By the time the main doors opened and Rita walked in, her eyes zeroing in on him like a predator, he felt confident enough to keep himself from throwing up from anxiety.
"Mister Malfoy," she said, a coldly triumphant smile on her face. "I cannot tell you how delighted your invitation made me. You've certainly set the wizarding world on its head."
"I rather think it was your articles that saw to that," he said, slightly inclining his head towards her in greeting.
At the far end of the classroom, the students noticed her and her photographer coming in and began to whisper amongst each other, craning their heads to get a better look. Hagrid quickly moved to block their view and set them back to work, glancing once over his shoulder to see if Draco was looking at him.
"It's been a few years since we last did business together," she said as she sat down opposite him and opened her bag. "You've changed since then."

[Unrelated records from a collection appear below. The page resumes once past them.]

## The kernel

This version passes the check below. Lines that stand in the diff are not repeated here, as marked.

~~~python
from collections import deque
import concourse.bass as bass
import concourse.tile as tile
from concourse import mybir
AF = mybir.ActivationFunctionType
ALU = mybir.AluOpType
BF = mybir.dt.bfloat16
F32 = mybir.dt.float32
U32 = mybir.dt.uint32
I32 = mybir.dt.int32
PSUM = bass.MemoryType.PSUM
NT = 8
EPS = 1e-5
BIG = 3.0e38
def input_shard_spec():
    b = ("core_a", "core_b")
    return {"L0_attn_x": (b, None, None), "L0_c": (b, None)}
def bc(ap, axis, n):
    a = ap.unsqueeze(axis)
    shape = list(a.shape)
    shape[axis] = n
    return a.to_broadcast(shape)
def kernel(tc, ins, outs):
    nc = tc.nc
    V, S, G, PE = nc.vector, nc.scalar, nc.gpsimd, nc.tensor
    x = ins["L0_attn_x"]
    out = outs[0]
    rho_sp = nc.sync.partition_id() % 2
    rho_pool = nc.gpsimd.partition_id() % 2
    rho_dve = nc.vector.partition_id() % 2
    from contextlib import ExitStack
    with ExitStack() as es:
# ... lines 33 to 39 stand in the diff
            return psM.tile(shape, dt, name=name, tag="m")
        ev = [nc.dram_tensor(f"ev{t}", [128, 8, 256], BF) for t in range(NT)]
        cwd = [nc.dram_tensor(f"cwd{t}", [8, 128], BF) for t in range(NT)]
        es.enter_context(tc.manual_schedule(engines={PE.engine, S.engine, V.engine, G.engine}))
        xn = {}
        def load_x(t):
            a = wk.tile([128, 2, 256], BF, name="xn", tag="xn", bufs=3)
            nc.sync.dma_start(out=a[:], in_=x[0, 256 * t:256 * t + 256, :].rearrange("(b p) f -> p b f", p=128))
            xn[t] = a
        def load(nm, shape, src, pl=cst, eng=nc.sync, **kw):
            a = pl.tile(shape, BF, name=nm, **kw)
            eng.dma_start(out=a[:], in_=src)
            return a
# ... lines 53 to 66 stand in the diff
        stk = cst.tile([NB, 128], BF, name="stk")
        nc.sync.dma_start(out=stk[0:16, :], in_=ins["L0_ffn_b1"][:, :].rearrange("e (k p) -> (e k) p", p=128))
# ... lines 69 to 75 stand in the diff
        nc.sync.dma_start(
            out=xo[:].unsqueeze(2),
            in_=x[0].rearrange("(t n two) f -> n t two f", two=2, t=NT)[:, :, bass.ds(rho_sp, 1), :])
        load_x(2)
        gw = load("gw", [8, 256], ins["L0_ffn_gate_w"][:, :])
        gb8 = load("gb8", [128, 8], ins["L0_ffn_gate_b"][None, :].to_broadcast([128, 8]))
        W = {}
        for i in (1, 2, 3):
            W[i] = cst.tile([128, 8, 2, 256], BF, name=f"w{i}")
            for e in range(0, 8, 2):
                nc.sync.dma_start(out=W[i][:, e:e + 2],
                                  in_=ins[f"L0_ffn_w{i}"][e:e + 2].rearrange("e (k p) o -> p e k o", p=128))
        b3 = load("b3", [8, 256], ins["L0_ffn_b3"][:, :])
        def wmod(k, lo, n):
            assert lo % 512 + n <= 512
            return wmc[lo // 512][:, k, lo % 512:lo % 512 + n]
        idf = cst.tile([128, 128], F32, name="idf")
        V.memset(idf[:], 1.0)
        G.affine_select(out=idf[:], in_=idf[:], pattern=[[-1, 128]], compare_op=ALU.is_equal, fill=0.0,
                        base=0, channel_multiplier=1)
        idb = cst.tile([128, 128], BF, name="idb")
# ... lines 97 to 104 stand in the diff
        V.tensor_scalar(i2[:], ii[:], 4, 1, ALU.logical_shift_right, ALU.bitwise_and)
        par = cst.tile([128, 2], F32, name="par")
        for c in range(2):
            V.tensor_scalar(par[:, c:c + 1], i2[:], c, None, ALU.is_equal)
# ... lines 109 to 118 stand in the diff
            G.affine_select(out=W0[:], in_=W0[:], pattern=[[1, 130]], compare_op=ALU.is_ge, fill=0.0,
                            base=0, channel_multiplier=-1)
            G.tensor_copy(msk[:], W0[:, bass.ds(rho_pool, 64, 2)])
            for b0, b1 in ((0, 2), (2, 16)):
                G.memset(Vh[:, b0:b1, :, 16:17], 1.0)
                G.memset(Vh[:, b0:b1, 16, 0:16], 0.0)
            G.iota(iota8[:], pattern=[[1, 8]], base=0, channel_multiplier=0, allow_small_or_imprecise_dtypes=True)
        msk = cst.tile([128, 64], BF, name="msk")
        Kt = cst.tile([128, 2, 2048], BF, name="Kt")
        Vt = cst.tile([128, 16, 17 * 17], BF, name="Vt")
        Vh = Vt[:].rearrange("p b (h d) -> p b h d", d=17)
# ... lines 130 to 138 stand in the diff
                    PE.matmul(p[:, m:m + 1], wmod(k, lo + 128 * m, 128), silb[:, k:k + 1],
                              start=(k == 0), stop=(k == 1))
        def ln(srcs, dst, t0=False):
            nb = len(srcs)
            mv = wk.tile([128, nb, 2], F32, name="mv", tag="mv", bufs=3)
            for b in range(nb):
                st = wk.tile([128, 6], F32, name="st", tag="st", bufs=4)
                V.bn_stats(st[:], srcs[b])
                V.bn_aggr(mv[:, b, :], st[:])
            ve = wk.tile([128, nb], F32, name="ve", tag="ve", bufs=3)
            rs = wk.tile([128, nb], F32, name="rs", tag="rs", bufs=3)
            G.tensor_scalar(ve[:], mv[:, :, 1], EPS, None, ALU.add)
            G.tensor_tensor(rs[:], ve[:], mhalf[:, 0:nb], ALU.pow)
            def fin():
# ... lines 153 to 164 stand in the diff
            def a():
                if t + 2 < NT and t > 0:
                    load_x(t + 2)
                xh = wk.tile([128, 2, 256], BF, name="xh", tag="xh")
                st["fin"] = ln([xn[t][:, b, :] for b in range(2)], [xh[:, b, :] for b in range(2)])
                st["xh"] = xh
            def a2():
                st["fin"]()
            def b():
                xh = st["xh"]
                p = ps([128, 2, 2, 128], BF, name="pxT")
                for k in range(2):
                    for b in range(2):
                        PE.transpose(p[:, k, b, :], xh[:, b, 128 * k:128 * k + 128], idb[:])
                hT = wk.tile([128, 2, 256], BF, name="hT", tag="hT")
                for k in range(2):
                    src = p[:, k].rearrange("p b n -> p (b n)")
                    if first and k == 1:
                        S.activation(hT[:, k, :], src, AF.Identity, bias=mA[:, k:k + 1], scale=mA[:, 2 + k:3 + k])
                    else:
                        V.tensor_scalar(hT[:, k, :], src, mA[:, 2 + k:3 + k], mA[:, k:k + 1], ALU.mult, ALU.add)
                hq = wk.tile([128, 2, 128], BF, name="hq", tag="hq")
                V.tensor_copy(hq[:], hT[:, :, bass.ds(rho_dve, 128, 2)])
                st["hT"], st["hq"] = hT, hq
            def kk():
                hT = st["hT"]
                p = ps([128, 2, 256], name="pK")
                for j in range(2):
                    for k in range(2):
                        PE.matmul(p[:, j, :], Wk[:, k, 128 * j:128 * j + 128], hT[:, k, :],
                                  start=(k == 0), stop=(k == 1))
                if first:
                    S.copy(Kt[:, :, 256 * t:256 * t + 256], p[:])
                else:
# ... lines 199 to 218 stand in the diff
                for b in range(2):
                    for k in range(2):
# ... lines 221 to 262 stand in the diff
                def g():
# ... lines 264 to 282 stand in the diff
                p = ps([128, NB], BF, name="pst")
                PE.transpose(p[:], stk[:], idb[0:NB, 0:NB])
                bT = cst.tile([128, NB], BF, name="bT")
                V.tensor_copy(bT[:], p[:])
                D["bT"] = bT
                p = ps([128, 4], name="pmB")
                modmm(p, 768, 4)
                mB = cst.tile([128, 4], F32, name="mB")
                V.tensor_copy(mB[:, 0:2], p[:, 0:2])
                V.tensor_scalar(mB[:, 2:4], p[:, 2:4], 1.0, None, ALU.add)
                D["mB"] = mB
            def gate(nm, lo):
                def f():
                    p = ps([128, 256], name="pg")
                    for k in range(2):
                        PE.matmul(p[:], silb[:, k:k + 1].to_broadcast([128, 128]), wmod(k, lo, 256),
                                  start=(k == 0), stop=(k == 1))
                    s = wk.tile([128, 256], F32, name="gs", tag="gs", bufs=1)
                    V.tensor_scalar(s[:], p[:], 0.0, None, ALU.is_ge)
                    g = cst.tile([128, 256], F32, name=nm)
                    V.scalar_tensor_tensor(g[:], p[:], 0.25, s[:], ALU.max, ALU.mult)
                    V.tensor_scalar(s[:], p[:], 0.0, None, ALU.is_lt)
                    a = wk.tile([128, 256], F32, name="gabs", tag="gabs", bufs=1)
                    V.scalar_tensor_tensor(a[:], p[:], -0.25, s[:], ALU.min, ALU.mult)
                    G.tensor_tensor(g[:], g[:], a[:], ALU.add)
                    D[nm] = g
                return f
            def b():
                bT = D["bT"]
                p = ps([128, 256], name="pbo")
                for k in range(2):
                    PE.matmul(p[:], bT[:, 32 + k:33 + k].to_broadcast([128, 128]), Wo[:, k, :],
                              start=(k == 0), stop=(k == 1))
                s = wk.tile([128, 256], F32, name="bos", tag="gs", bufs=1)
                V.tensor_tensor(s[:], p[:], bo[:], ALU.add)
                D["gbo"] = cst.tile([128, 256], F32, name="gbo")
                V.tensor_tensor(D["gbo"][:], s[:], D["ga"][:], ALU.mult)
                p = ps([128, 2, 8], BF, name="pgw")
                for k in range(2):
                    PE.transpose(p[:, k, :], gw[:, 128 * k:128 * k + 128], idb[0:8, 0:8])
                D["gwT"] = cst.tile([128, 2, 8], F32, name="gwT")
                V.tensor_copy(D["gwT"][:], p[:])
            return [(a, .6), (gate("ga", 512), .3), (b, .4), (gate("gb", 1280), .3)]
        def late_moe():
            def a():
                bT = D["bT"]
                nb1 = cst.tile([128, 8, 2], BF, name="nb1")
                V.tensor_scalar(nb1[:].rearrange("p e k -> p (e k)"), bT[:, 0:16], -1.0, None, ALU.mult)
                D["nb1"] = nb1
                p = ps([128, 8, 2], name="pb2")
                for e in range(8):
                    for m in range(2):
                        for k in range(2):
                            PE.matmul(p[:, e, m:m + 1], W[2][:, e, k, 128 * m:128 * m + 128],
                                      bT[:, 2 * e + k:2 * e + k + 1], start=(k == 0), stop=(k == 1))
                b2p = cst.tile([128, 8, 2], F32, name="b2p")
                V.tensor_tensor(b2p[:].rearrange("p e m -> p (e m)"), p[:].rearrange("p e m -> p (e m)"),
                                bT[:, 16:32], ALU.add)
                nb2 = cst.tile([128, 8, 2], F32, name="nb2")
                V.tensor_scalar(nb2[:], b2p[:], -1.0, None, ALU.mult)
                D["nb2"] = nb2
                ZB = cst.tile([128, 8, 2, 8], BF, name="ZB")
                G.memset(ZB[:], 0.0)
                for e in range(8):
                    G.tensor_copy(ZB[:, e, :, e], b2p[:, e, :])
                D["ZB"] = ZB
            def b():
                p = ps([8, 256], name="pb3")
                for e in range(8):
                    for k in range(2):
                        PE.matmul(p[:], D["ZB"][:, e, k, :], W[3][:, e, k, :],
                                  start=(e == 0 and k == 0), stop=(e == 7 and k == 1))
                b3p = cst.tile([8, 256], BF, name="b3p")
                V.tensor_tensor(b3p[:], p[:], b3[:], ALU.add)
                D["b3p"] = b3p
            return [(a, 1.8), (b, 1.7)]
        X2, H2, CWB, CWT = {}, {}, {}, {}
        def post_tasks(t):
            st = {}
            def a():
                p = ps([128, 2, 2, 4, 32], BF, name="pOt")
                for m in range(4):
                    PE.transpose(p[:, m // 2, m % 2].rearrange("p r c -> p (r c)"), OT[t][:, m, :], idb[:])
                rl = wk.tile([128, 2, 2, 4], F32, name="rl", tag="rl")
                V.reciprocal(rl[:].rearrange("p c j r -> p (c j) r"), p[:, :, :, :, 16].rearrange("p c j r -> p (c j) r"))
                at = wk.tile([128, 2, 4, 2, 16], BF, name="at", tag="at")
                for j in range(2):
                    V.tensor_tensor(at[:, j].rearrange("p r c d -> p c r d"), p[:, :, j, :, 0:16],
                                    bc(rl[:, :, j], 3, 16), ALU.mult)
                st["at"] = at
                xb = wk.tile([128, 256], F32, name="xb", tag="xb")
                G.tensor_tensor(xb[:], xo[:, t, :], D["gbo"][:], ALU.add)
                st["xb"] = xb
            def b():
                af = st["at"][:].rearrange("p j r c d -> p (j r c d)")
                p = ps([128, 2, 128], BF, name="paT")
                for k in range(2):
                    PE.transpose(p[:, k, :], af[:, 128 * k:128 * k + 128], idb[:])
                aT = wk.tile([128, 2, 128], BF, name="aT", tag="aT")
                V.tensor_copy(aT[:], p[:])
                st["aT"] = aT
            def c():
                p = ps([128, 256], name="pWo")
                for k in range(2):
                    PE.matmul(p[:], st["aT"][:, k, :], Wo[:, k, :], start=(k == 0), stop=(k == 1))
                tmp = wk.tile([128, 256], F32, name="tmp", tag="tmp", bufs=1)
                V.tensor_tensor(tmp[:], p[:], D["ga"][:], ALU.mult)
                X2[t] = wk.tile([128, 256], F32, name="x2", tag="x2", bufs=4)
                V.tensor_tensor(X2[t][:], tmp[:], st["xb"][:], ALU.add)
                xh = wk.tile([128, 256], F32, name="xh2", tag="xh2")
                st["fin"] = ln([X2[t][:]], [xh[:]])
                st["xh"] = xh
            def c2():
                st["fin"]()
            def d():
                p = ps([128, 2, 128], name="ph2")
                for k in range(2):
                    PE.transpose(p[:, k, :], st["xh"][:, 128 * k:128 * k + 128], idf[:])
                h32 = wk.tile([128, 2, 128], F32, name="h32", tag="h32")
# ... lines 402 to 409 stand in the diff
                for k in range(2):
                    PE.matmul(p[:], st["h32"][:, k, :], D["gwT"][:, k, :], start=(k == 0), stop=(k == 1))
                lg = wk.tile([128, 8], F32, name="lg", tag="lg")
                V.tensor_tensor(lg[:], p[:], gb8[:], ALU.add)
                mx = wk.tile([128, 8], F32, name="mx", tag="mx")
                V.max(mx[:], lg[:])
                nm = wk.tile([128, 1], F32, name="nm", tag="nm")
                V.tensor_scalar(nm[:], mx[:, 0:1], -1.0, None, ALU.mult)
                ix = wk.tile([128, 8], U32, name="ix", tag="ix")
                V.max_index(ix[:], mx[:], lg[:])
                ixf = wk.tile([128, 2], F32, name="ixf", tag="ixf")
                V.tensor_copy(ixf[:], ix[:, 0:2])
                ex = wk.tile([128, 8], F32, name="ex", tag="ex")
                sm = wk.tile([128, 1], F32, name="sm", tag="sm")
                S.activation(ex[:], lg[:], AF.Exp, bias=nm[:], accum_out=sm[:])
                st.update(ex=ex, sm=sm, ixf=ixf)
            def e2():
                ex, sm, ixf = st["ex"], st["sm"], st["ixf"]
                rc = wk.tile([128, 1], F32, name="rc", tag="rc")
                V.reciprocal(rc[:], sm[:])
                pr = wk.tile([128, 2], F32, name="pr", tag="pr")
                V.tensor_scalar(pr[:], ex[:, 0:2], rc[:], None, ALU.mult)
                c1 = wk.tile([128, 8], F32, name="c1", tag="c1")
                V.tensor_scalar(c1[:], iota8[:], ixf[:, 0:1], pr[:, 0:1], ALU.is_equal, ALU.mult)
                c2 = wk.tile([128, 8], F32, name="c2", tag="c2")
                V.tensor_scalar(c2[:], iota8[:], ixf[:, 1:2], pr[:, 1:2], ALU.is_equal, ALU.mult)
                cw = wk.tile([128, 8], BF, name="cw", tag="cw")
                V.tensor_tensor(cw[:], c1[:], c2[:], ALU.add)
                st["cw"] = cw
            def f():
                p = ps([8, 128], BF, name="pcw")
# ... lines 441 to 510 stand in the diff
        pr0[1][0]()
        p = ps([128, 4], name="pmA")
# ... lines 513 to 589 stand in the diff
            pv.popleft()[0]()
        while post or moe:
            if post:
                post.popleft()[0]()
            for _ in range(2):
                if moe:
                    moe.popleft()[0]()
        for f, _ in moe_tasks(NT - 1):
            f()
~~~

"The years have not been kind," he replied. "And I admit, I missed the pleasure of your articles during your sabbatical."
Her smile turned a little wary. "Well, we all need a break now and then." She pulled out a quill and parchment, looking a little awkward as she held the feather between her long nails. "Dumbledore's letter insisted that I not use my usual quill, so you'll forgive me if I'm often looking at my notes. Now then, shall we start? Can you confirm for me that the rumors are true that you are a dark wizard?"
"I am."
If anything, her eyes gleamed even more. "And how long have you been a dark wizard?"
He opened his mouth, hesitated, then shook his head. "It's not as if I turned into one overnight. It's like asking how long you've been a light wizard. I grew up dark."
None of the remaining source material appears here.